Commentary – Back to Gas Guzzlers and Driving More
“That thing must chug a lot of gas,” I said to my friend who was proudly running his right hand down the side of his big new SUV.
“Not an issue now,” he said as he stopped and patted the fuel cap, a confident gesture referring to low fuel prices. “Besides, it gets better mileage than the last beast I had.”
Those words will resonate all the way to Hampstead Cemetery in London, I thought. No doubt William Stanley Jevons, 19th century economist, would be smiling in his grave. His theories are being validated – yet again. “It is wholly a confusion of ideas,” Jevons wrote in 1865, “to suppose that the economical use of fuel is equivalent to a diminished consumption. The very contrary is the truth.”
Today’s data says it all.
Average fuel economy of sales-weighted new vehicles is up by 21% from the time when oil prices topped $147/B in 2008. Adding to already cheaper driving costs, US retail gasoline prices are down by 30% since the oil markets collapsed. Yet as Jevons predicted, consumers are eating up their newfound energy windfall by upsizing their vehicles and driving more. In the parlance of energy economics, this is called the “rebound effect.”
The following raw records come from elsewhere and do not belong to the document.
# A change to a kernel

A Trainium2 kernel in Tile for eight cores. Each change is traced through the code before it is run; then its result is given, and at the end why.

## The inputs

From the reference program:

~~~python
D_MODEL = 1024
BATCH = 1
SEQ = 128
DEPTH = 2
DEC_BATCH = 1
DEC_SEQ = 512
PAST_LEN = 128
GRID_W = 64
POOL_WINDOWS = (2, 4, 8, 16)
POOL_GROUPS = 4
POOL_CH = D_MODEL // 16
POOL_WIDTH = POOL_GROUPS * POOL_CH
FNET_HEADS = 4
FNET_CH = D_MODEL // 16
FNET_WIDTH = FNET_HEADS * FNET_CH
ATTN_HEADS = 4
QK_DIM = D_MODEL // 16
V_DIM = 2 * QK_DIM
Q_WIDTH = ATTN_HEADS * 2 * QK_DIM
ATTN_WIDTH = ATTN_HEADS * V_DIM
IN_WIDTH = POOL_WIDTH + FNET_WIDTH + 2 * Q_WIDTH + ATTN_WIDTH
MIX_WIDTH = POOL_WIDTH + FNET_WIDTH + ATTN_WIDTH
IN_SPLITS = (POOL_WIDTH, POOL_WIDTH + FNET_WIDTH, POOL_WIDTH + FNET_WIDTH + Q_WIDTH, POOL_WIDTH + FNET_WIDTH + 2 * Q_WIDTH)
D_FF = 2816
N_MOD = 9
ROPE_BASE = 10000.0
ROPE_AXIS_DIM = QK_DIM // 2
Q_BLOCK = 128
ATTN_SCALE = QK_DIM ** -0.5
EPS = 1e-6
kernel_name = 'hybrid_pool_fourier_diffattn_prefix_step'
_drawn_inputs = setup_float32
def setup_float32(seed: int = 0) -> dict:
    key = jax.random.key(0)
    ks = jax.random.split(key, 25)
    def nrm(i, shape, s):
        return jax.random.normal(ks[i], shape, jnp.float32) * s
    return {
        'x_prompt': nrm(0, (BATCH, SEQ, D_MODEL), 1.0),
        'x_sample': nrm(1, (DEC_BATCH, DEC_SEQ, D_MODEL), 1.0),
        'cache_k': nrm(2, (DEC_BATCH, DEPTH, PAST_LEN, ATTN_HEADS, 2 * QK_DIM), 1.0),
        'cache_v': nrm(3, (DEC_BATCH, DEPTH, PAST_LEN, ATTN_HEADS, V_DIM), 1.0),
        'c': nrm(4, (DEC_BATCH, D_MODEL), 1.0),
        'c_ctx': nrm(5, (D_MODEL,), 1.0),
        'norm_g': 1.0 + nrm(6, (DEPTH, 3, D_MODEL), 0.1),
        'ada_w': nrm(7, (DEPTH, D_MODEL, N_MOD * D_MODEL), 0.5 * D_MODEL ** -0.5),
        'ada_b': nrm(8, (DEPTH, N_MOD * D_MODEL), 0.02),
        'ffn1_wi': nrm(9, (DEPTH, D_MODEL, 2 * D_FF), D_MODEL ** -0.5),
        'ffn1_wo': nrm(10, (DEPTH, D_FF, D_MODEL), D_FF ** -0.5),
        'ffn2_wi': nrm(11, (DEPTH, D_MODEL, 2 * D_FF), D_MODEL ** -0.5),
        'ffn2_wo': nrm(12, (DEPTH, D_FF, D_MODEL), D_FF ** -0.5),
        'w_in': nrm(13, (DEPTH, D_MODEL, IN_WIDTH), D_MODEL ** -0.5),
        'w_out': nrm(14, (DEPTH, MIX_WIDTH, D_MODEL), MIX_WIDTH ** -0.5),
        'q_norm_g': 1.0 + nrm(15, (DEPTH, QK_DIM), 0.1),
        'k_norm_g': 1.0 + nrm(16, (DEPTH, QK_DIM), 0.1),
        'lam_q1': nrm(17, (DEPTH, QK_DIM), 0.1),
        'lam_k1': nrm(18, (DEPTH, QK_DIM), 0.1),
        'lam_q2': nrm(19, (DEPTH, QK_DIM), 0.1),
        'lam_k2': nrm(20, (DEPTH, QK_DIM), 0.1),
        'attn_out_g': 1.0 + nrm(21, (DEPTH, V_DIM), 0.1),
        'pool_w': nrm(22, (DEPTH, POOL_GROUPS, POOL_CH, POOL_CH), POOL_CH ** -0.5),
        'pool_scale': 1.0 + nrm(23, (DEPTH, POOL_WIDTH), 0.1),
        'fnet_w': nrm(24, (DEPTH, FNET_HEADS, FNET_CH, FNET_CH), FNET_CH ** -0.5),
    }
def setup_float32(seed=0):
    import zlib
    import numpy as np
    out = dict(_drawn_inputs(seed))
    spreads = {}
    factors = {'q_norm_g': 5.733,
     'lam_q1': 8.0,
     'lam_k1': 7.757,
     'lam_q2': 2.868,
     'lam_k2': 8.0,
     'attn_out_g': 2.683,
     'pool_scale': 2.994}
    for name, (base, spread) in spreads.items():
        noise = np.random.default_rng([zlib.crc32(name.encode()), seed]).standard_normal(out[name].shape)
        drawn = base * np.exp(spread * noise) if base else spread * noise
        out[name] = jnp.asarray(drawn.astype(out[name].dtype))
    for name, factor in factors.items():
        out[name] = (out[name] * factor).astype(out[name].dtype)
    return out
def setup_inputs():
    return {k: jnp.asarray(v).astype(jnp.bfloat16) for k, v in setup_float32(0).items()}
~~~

And consumption of fuel-burning equipment and fuel is certainly rebounding. After nearly five years of moderation, monthly sales of heavier vehicles with larger displacement engines, like SUVs and pickup trucks, are on the rise again relative to lighter vehicles. This past April over 55% of all vehicles sold in North America were pickup trucks and SUVs – up from a 50% average between 2009 and 2014. Although the efficiency of heavier vehicles has also improved, upsizing from a lighter car to a heavier truck equals heavier overall fuel use.
A 2007 study by the U.K. Energy Research Centre on the rebound effect found that when people have the choice to buy a more fuel-efficient vehicle their inclination is to rebound by up to 30% off the assumed gains. In other words, consumers trade in some of their potential gains by shifting to bigger gas-guzzlers and by driving more. This works against a 21% gain in average fuel economy.
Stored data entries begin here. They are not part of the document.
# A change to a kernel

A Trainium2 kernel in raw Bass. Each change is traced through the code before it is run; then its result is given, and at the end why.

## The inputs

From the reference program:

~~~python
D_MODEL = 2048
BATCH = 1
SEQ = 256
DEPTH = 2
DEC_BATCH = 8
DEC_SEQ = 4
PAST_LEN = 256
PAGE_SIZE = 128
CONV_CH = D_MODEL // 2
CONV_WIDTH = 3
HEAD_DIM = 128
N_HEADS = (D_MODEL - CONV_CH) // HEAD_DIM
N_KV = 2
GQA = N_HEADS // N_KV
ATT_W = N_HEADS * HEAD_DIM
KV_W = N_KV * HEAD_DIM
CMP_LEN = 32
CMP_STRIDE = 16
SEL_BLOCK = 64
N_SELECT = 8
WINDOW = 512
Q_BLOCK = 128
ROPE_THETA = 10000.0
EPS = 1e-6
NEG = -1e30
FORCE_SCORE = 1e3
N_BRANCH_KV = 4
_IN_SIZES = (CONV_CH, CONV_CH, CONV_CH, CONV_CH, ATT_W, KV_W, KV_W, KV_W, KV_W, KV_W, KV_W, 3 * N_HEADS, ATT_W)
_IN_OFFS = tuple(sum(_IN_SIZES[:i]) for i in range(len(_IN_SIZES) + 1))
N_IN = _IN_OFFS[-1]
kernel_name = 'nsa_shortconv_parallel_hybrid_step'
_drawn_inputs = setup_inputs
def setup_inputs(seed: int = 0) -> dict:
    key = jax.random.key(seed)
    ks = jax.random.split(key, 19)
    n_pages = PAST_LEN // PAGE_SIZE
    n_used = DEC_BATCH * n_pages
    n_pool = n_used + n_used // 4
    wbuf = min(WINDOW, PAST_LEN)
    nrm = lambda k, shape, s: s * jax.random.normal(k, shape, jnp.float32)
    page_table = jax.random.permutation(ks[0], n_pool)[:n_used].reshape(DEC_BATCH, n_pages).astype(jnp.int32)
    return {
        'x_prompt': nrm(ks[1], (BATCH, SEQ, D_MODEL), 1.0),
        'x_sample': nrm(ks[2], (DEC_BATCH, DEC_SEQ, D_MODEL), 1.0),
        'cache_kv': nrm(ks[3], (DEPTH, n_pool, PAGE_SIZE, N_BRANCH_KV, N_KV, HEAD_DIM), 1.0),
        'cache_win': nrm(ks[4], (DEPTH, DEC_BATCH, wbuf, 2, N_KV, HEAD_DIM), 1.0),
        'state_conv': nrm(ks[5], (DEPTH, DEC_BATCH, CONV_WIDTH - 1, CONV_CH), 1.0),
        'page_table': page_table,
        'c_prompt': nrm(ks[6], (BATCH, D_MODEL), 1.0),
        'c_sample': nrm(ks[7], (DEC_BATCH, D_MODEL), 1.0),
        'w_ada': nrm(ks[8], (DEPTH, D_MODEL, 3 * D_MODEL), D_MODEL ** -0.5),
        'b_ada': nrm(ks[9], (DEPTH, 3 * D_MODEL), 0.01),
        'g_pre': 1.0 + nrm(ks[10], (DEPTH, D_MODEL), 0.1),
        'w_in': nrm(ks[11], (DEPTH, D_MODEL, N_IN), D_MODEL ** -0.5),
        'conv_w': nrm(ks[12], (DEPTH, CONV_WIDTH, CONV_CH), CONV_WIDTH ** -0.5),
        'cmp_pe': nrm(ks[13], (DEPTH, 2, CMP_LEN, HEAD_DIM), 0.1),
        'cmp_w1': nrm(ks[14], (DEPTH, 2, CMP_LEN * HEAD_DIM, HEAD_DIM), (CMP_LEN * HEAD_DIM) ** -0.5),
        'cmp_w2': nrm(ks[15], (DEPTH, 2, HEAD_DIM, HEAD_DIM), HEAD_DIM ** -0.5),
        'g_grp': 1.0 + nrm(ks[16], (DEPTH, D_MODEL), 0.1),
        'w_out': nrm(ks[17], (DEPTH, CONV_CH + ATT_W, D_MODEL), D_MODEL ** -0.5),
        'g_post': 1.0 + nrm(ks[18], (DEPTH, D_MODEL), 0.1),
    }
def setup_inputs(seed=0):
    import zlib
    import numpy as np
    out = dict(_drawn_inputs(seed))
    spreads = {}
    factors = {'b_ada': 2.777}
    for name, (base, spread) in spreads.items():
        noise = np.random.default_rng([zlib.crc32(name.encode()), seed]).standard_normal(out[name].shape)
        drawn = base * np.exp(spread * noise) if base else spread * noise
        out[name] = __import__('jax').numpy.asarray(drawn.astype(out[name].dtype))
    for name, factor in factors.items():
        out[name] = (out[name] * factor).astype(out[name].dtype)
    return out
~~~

In fact, after flat lining for more than five years, Americans are starting to drive more. The vehicle miles travelled (VMT) indicator in the US is tracking a return to record levels this year, challenging the high set in 2007. By extension, US gasoline consumption set an all time high last week, with year-over-year growth already up by 3.4%. New consumption records are likely to be shattered this summer and the U.S. Energy Information Agency now expects that US oil demand will grow more than China’s this year.
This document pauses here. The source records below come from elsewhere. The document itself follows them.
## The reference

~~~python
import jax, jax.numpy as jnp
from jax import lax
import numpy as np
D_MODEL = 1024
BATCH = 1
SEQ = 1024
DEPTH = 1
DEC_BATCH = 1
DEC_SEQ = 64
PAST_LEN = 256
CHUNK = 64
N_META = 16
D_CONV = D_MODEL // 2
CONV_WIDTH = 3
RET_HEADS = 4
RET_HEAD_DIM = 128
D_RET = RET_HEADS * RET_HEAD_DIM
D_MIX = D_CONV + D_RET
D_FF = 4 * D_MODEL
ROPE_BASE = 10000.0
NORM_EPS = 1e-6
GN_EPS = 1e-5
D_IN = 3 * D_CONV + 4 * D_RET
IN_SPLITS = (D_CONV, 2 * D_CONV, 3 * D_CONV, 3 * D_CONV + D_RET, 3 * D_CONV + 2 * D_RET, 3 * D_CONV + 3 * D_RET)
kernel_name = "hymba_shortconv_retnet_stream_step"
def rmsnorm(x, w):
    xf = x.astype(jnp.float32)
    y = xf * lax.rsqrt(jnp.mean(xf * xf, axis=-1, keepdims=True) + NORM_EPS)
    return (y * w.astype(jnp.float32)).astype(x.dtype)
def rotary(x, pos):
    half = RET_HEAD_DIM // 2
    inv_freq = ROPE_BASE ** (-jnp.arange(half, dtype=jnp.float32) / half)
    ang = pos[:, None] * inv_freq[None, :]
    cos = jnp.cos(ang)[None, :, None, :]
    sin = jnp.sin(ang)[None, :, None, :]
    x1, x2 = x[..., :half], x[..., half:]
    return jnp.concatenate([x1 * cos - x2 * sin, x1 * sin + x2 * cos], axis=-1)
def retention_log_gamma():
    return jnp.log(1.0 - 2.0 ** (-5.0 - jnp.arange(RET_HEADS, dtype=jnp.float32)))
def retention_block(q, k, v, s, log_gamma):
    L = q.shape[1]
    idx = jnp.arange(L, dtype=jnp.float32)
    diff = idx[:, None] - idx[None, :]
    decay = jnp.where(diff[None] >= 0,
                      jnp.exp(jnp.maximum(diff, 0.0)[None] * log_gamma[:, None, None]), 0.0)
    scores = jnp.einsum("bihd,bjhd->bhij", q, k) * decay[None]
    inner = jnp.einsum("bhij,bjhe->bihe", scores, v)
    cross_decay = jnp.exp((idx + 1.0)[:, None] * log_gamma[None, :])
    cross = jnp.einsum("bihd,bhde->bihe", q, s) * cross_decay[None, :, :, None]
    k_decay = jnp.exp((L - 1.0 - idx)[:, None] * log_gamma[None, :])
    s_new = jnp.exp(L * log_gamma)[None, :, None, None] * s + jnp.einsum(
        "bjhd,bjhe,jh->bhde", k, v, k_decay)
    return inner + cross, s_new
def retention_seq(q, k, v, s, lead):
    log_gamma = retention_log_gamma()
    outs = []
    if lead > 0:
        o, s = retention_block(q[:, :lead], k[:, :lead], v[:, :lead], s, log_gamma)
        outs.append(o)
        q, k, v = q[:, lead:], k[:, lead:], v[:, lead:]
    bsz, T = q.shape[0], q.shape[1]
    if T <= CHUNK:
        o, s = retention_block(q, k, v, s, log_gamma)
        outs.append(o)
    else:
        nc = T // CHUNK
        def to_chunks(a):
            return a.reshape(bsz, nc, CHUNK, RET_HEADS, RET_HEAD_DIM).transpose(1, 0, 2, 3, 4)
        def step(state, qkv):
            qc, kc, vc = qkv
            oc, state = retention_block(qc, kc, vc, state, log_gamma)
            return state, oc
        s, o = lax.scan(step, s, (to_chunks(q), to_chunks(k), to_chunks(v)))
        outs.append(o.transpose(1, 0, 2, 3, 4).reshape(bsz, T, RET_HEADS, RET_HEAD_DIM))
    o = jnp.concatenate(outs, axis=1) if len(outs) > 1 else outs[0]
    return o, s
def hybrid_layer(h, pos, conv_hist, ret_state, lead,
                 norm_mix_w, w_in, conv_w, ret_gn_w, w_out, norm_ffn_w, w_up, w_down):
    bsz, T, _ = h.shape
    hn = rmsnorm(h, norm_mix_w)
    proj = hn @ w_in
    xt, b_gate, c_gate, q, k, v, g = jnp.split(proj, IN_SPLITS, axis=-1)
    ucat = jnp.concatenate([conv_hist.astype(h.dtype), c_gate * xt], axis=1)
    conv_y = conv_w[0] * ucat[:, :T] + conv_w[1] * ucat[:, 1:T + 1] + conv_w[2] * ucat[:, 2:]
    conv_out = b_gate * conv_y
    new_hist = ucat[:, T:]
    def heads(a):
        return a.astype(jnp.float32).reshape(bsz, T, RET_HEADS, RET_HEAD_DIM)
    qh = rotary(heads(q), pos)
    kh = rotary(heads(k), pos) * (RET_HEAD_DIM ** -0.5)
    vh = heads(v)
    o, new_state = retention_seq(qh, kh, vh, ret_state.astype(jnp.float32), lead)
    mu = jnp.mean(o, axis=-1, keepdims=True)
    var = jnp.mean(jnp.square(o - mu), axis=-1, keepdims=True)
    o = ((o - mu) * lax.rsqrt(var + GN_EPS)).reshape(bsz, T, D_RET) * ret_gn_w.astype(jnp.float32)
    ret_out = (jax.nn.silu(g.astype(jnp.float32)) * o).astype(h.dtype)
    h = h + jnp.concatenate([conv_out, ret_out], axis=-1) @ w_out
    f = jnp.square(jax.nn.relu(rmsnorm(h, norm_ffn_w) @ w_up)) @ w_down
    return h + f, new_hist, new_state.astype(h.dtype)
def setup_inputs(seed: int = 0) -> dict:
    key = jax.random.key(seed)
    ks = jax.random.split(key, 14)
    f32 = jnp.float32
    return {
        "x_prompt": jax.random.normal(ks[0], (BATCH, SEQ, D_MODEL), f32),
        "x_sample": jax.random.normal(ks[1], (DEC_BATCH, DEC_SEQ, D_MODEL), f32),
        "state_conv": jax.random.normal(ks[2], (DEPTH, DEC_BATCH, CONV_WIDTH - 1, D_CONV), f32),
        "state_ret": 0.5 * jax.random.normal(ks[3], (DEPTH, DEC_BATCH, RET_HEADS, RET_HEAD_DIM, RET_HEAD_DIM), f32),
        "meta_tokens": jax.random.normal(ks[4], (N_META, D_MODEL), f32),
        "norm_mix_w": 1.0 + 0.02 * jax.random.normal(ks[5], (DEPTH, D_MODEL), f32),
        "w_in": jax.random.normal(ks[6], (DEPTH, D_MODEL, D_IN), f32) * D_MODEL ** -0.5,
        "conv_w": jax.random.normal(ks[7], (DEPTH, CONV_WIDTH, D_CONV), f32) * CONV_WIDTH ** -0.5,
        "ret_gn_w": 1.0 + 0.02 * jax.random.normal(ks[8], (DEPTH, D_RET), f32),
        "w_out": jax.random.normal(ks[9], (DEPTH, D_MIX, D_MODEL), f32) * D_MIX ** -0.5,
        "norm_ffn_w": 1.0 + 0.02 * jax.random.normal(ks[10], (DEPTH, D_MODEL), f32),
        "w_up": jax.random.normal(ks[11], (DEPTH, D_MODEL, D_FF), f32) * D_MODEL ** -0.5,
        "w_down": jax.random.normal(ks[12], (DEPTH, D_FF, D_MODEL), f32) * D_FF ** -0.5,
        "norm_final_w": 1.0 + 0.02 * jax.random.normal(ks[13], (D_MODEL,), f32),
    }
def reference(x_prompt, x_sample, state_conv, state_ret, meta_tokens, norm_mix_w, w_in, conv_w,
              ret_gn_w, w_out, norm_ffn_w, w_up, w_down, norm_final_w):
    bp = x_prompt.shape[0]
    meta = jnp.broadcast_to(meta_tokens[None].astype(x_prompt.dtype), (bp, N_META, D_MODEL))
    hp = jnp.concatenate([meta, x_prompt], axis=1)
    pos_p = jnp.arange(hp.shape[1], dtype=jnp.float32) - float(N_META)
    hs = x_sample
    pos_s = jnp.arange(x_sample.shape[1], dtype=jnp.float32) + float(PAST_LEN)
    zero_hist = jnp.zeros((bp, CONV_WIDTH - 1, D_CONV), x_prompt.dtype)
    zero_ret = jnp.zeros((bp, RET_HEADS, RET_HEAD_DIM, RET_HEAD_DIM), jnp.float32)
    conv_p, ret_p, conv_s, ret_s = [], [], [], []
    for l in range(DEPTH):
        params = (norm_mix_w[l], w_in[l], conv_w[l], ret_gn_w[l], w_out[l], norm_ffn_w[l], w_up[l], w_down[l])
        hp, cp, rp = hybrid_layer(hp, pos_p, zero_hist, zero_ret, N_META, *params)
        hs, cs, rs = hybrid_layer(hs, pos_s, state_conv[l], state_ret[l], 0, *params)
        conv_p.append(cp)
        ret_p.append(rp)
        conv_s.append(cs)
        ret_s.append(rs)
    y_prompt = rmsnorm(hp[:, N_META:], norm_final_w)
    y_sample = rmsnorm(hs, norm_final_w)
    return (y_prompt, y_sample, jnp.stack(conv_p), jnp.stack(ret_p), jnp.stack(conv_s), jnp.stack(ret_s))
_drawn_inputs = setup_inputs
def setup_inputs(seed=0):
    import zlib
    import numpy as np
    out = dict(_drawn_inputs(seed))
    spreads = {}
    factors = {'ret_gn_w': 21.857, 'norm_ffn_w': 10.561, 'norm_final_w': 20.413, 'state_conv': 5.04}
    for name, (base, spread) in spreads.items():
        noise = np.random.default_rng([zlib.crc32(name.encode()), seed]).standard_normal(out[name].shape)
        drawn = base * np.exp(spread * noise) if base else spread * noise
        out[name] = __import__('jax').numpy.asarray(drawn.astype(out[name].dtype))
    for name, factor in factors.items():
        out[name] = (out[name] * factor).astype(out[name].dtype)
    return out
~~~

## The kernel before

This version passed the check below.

But greater consumption on the back of cheap fuel and greater efficiency is not only an American phenomenon. Global oil consumption growth estimates for 2015 and 2016 are now expected to top 1.2 million barrels per day each year. More upward revisions are likely as long as oil and fuel prices stay as low as they are now. And if economies get healthier, the pull on the oil producers will be even harder.
This double cocktail of cheap fuel and better fuel economy is yet again a stimulus for gratuitous consumption that will contribute to another round of rising oil prices. Like watching a short YouTube video that keeps looping over and over again, the repetitiveness of this economic phenomenon we’re witnessing is nothing new. We saw it happen post both the 1973 and 1979 oil price shocks.
Although Jevons wrote of coal consumption and steam engine efficiency in his 1865 book The Coal Question, his dialog is fungible for oil and the machines that consume petroleum products: “It is the very economy of its use which leads to its extensive consumption. It has been so in the past, and it will be so in the future. Nor is it difficult to see how this paradox arises.”
No, it wasn’t difficult to see Jevons’ paradox as I opened the heavy door of the new SUV. “Nice machine,” I said to my friend. “We’ve come a long way since the steam engine.”
Then I thought to myself, but we haven’t traveled far at all in terms of behavior.